Идеология номер один — левая, от коммунистической до социалистической. Идеология номер два — националистическая, прошедшая колоссальный путь за последние 25 лет от абсолютно маргинальной, позорной, неприемлемой и дикой до части действующей политической системы. Кстати говоря, этот же путь эта же идеология прошла в Европе. Это отдельная большая тема. 20 лет назад в Австрии победил Йорг Хайдер на выборах, в результате Австрия получила санкции Евросоюза. На сегодняшний день националисты входят в правительство Финляндии, Дании, Швеции, Австрии — большинства европейских стран. Это явление должно быть переоценено нашей политической элитой вообще с других позиций. Это отдельный большой разговор, уйдем в сторону. Третья идеология называется «либерализм».
В разные моменты времени отдельные из этих идеологий были у власти или в оппозиции. Правда, коммунисты обычно предпочитают, придя к власти, сажать своих противников, мы этим не занимались. Но, если говорить всерьез, не в режиме политической полемики, то мне представляется, что у этих трех идеологий почти всегда по крупномасштабным значимым вопросам две — «за», а одна — «против». Например, частная собственность. Либералы — «за», националисты многие — «за», левые — скорее «против». Ну и так далее – миграция, например. Иными словами, страна наша сконструирована так, что в ней всегда будут вот эти три течения. Повторю еще раз: у власти или не у власти, в оппозиции или не в оппозиции. Коммунисты есть — это реальная идеология, за которой стоят десятки миллионов людей.
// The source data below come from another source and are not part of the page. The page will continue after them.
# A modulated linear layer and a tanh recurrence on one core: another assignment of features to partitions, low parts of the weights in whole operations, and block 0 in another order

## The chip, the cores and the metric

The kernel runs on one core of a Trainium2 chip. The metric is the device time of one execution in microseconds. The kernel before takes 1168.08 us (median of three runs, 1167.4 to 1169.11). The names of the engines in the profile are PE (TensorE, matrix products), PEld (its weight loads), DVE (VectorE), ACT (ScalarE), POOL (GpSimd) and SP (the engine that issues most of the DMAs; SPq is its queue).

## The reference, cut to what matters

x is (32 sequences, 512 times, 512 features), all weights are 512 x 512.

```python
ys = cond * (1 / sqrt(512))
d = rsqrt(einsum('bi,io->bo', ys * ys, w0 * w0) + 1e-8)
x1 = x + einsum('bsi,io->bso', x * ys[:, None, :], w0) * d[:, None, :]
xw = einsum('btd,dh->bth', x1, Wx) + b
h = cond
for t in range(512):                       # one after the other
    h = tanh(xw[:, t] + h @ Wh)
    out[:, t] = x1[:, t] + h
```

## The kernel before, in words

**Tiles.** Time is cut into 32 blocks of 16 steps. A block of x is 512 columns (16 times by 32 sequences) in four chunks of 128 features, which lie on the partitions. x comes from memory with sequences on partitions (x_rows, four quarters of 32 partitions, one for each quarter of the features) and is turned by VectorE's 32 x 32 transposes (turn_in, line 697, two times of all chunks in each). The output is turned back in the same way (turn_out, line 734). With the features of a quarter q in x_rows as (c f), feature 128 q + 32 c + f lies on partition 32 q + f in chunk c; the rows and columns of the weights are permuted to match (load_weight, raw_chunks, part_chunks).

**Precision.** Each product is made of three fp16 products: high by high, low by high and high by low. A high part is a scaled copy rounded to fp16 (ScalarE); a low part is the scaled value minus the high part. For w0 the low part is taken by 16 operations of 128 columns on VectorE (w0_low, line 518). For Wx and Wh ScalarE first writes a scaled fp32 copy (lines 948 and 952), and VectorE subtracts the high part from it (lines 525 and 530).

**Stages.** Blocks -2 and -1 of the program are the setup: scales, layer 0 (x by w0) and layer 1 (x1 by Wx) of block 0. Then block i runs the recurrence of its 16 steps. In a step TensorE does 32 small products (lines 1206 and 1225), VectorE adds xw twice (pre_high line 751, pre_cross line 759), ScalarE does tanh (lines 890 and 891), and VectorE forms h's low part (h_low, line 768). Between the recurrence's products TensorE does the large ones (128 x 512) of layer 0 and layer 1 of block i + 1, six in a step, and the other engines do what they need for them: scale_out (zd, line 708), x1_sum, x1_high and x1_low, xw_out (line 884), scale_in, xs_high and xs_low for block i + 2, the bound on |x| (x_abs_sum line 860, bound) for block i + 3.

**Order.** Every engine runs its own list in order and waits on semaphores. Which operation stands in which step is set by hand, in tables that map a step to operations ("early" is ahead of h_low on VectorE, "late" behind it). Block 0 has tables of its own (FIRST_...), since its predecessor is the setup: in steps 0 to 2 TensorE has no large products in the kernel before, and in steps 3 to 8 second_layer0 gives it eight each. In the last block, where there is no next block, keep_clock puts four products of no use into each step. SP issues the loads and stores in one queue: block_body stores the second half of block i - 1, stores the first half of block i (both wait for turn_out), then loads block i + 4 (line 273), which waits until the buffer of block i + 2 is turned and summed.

В некотором смысле — как это ни странно прозвучит из моих уст — стратегическим вопросом выживания страны является способность представителей этих трех идеологий решать свои противоречия в режиме не расстрела, а диалога. Иногда получалось, иногда не получалось за последние 25 лет. Очень хочется надеяться, что получится.
Сейчас накопленный объем недореформирования таков, что и с точки зрения либерала, и с точки зрения страны, шаг к реформе абсолютно необходим. Иначе мы попадаем в третий мир.
Станислав Кучер: Самое главное — научиться разговаривать.